Protection From Probate and Creditors
Assets placed in an irrevocable trust bypass the probate process entirely, offering several critical advantages, such as:
- Privacy since trust documents are private, unlike probate records
- Cost savings since you avoid probate fees and court costs
- Efficiency because you can avoid probate delays
- Creditor protection since assets properly transferred to an irrevocable trust are generally shielded from personal creditors
- Protection from potential lawsuits, as the assets no longer legally belong to you personally
This protection begins when assets are transferred into the trust, not just after your death.
Greater Control Over Asset Distribution
Irrevocable trusts offer significantly more control over how and when your assets transfer to beneficiaries because:
- Specific conditions can be established for distributions, such as reaching certain ages or milestones
- Structured distributions can protect beneficiaries from receiving large sums all at once
- Special provisions can be included for beneficiaries with special needs without jeopardizing government benefits
- Professional trustees can manage assets for beneficiaries who may lack financial experience
- Specific instructions can direct how funds should be used (education, health care, housing, etc.)

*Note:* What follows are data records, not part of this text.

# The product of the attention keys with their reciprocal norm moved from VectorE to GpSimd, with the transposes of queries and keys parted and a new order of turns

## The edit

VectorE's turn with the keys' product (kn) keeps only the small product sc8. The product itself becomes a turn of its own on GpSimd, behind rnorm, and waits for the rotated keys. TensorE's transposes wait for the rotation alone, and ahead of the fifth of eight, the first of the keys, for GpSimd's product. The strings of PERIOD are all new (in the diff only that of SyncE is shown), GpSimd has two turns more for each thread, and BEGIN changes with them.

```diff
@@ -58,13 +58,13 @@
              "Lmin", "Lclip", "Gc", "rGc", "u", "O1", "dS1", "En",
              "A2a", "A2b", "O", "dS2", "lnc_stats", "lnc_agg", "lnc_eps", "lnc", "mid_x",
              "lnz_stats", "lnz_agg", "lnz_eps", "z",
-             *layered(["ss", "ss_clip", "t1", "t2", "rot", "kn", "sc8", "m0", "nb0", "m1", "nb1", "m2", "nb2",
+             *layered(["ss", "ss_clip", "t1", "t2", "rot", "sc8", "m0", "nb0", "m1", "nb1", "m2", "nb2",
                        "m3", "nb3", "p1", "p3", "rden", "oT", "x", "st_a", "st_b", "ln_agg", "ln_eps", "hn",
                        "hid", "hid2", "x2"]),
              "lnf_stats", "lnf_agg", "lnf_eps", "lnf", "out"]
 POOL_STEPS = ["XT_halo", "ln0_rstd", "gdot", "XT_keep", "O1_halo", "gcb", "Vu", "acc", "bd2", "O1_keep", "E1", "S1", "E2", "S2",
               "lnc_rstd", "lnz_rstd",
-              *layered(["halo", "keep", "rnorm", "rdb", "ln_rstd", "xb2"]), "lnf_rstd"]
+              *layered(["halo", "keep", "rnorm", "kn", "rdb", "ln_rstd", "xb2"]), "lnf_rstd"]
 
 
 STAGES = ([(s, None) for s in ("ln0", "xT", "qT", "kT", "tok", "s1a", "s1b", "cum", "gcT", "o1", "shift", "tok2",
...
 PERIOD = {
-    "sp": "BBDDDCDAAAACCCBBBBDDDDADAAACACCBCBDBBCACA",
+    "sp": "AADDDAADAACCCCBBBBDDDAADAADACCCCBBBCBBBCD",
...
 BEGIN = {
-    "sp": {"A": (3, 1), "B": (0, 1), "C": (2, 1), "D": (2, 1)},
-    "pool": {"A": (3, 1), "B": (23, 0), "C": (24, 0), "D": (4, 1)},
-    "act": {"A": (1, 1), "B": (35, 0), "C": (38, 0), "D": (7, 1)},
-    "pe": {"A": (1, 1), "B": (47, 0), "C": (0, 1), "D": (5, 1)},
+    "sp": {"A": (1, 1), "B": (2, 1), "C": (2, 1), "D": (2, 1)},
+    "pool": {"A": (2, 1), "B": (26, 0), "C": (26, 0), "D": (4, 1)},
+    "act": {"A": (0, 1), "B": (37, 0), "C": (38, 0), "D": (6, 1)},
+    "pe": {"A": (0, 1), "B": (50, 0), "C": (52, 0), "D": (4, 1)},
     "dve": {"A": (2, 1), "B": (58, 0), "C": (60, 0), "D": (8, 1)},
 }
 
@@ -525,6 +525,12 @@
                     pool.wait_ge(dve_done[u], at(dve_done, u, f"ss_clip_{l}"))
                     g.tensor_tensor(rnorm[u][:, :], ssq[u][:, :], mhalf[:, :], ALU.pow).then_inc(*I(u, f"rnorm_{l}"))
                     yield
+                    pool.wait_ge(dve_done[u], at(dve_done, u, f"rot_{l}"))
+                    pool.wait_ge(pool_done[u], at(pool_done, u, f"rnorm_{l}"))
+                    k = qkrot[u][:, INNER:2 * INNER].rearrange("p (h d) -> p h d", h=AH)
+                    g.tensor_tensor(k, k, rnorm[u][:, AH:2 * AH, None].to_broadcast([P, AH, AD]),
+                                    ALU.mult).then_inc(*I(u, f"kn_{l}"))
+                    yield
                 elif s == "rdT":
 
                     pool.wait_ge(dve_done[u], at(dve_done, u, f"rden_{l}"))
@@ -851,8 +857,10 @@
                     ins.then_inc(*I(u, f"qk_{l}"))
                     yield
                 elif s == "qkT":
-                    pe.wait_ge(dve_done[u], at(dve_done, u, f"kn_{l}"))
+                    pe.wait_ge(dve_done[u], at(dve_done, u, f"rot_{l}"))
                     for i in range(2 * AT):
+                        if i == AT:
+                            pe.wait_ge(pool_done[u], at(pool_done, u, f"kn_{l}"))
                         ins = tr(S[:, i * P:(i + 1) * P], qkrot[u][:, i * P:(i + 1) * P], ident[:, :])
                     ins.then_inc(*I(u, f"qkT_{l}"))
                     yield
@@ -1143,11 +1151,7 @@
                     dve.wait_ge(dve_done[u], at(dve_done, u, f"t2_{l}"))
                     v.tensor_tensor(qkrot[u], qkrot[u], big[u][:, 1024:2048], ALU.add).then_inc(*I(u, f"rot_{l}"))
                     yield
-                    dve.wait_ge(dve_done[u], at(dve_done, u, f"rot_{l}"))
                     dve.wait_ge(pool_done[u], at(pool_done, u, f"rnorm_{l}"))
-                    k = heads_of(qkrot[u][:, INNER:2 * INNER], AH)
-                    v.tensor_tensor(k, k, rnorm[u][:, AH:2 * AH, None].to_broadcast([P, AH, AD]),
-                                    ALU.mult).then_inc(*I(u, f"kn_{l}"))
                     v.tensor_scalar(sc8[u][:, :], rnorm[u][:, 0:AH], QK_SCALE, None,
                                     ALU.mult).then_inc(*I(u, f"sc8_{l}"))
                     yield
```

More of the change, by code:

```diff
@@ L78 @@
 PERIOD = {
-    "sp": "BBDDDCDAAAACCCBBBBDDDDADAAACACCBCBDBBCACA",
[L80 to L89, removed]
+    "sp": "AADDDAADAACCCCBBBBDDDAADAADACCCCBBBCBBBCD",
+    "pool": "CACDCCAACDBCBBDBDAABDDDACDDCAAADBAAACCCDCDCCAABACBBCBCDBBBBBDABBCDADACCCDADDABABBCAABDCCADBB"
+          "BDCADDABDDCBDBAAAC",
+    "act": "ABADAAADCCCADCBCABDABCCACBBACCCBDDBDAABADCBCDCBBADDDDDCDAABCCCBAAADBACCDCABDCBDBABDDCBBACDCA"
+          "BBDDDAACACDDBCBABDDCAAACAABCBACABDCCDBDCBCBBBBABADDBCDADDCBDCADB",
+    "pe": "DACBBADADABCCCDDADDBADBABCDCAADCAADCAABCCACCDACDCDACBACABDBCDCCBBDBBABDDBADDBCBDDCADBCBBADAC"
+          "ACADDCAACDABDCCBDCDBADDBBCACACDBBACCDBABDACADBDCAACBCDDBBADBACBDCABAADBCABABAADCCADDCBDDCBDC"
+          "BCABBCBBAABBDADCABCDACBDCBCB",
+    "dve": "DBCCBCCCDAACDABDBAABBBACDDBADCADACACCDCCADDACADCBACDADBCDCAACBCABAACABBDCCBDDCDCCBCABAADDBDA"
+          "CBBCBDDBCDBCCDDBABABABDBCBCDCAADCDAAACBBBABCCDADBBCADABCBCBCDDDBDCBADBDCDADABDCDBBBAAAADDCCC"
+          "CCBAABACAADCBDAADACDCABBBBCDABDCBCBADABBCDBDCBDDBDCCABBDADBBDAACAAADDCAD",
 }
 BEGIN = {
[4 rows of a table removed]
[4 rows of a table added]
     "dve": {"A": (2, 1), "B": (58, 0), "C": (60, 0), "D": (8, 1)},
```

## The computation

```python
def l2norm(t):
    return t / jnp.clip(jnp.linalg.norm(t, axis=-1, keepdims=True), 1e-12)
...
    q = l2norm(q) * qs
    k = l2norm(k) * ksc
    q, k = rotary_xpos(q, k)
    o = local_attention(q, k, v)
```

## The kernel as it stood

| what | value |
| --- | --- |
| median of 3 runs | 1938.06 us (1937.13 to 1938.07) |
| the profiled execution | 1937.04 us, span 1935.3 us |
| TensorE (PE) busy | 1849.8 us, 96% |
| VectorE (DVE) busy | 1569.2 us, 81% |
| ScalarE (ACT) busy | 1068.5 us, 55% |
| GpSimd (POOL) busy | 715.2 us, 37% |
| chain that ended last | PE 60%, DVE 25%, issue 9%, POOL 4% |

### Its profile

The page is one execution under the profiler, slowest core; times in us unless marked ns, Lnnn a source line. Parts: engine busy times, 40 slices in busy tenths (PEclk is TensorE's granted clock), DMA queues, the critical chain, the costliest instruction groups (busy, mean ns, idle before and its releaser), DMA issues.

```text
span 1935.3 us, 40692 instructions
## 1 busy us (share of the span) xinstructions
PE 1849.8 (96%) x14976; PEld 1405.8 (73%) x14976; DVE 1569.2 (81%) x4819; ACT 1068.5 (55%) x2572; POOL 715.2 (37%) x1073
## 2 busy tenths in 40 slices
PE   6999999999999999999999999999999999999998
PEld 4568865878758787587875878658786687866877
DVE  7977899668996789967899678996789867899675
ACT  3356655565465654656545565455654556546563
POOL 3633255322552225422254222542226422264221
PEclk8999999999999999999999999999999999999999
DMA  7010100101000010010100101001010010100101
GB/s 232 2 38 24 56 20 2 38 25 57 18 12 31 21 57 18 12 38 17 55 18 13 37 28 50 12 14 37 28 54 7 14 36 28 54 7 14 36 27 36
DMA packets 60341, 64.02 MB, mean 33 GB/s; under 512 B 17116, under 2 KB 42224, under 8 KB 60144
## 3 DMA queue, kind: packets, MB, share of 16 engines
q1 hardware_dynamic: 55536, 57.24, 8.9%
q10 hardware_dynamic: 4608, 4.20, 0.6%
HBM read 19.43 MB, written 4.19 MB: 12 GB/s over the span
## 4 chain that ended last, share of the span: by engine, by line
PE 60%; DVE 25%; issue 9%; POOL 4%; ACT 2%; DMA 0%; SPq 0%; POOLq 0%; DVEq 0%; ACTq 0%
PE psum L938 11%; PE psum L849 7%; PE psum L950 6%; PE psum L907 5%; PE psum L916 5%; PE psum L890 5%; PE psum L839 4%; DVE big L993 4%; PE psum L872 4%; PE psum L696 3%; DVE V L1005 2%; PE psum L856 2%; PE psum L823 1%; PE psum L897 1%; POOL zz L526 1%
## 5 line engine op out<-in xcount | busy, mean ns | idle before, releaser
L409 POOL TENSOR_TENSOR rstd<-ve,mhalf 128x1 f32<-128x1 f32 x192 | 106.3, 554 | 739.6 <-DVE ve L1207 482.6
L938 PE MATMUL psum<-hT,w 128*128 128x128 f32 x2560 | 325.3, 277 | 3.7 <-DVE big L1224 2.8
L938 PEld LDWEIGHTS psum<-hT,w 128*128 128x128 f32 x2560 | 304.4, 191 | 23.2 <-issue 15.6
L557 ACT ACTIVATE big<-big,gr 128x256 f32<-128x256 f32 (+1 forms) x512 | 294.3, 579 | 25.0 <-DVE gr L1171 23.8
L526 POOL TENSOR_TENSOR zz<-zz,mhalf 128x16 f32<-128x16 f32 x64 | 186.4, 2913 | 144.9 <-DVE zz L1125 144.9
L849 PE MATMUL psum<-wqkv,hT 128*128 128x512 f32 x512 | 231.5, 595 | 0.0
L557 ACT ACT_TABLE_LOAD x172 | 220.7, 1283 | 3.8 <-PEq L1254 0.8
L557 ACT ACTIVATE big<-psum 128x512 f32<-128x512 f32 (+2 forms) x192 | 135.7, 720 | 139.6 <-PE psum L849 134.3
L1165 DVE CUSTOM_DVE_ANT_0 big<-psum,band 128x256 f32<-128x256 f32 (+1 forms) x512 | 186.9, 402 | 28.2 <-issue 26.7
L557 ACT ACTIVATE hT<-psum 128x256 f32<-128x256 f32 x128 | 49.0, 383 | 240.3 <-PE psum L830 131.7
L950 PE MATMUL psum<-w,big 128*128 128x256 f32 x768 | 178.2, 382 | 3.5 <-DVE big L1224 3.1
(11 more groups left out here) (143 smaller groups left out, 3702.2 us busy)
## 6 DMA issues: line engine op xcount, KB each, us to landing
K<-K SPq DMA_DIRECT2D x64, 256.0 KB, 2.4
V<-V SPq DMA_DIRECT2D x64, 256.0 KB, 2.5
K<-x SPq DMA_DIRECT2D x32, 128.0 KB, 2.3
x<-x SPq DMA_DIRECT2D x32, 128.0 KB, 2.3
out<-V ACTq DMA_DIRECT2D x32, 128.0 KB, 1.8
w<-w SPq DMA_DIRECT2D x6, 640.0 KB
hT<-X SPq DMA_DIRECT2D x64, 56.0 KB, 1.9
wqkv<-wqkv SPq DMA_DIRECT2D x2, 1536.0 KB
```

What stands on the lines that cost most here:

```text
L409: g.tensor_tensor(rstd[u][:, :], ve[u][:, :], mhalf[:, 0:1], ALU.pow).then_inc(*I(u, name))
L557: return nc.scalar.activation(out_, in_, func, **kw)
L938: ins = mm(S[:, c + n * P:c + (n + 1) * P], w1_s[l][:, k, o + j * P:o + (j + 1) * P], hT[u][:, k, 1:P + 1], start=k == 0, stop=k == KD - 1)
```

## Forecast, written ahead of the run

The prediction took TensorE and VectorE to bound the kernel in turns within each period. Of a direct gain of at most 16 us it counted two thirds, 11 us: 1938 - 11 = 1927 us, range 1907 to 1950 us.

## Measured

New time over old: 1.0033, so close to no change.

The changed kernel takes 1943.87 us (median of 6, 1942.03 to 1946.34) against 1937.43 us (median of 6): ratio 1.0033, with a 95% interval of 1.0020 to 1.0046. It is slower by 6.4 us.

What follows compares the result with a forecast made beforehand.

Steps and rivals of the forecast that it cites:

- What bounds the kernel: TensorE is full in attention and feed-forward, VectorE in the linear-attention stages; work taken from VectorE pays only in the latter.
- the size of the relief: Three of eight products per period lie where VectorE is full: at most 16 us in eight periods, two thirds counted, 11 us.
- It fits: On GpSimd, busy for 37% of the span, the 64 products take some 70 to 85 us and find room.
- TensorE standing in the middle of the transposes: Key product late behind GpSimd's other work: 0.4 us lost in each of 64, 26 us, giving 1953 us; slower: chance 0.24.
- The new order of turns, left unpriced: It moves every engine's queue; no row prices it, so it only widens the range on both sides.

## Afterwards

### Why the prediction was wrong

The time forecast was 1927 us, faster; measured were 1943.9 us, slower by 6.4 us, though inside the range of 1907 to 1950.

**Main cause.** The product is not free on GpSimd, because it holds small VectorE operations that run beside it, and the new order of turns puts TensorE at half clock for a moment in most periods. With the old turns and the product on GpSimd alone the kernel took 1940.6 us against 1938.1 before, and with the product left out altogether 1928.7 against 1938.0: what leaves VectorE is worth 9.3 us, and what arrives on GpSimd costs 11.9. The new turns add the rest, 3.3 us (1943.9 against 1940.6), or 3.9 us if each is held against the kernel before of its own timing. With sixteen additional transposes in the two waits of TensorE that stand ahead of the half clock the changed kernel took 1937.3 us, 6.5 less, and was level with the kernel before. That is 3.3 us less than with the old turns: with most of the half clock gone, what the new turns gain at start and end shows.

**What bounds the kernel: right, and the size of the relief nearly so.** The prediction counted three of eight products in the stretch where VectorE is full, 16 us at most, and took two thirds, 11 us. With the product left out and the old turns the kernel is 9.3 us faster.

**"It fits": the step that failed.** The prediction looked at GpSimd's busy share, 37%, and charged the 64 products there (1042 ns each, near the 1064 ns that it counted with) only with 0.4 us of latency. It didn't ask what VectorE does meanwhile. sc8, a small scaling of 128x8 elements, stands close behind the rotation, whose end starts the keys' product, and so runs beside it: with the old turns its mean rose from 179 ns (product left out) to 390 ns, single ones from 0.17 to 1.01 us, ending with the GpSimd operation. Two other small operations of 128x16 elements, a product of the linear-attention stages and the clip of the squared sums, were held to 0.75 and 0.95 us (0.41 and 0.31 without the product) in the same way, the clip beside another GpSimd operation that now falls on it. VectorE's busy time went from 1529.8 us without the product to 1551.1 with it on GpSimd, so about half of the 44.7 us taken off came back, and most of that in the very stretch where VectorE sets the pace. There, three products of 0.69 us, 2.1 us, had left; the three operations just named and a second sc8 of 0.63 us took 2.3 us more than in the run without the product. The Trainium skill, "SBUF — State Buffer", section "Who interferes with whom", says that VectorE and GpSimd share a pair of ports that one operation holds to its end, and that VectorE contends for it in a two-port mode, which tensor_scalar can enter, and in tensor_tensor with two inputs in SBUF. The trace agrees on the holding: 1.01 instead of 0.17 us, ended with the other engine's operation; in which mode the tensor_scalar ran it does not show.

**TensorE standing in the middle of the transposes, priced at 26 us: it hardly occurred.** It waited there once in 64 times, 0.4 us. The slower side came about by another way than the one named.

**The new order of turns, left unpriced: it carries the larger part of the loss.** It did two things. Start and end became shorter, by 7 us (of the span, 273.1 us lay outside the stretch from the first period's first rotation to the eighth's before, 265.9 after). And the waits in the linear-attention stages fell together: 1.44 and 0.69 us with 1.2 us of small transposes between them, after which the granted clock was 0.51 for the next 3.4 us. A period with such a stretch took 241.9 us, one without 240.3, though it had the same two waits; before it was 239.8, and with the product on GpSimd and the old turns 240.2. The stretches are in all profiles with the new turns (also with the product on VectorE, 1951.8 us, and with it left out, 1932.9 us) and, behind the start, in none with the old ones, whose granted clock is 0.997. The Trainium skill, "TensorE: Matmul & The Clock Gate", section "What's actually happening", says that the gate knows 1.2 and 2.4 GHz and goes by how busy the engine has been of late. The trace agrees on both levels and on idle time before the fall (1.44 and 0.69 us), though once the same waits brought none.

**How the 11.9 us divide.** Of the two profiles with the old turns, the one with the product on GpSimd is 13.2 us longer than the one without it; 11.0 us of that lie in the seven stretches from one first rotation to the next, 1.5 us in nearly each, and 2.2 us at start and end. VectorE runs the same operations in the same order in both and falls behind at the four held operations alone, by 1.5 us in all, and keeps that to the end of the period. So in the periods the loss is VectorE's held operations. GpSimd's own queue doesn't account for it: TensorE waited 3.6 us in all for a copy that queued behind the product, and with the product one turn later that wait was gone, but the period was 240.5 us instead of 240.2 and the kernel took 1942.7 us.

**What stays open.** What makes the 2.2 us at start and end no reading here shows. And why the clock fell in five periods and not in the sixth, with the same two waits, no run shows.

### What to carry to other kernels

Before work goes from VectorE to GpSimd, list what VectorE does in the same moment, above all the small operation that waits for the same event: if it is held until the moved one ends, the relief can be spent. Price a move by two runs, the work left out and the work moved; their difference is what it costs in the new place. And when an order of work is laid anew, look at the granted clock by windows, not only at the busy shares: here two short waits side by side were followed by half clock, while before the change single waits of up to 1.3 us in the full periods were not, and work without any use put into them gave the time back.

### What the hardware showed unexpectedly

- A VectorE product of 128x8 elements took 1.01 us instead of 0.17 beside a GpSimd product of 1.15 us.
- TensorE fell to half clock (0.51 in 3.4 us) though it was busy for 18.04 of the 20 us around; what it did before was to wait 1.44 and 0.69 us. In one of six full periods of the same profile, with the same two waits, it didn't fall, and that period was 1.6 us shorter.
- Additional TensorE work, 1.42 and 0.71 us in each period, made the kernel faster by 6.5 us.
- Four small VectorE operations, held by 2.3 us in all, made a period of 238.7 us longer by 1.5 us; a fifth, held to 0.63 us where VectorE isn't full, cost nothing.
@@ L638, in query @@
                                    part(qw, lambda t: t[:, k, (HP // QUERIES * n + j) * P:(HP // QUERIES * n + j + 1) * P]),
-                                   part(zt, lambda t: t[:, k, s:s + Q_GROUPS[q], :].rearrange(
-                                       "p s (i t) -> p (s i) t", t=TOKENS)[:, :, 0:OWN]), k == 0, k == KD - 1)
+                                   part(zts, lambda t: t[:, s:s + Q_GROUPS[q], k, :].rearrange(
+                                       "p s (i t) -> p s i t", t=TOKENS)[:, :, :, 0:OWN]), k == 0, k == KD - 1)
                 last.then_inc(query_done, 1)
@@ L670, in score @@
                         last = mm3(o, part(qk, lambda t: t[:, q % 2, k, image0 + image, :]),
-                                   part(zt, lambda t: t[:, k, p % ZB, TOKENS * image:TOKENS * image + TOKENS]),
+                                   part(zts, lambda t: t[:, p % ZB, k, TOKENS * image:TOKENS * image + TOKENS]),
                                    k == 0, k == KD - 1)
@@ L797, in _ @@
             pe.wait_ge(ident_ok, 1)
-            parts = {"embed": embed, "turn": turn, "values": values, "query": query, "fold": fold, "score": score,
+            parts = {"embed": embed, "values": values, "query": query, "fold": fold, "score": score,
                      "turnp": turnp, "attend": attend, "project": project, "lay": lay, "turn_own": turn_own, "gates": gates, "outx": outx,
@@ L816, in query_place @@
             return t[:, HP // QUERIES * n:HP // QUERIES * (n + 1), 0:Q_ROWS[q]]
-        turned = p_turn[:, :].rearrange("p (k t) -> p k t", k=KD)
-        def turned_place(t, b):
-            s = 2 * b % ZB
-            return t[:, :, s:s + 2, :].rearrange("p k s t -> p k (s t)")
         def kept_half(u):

This level of control allows you to extend your wishes well beyond your lifetime, ensuring that your assets support your loved ones exactly as you intend. A well-structured trust can provide guidance and support for generations, while a life estate simply transfers ownership with no ongoing direction.
Medicaid Eligibility
At some point, you may need Medicaid to pay for long-term care in a nursing home or an assisted living facility. To be eligible for these benefits, you may have to “spend down” your assets to meet Medicaid’s strict financial requirements to ensure you qualify.
You can transfer your home into an irrevocable trust to help you spend down and qualify for Medicaid benefits. When you make this transfer, the trust becomes the legal owner of your home. However, you’re still allowed to live in it for the rest of your life. After your death, the property transfers automatically to the trust without going through probate.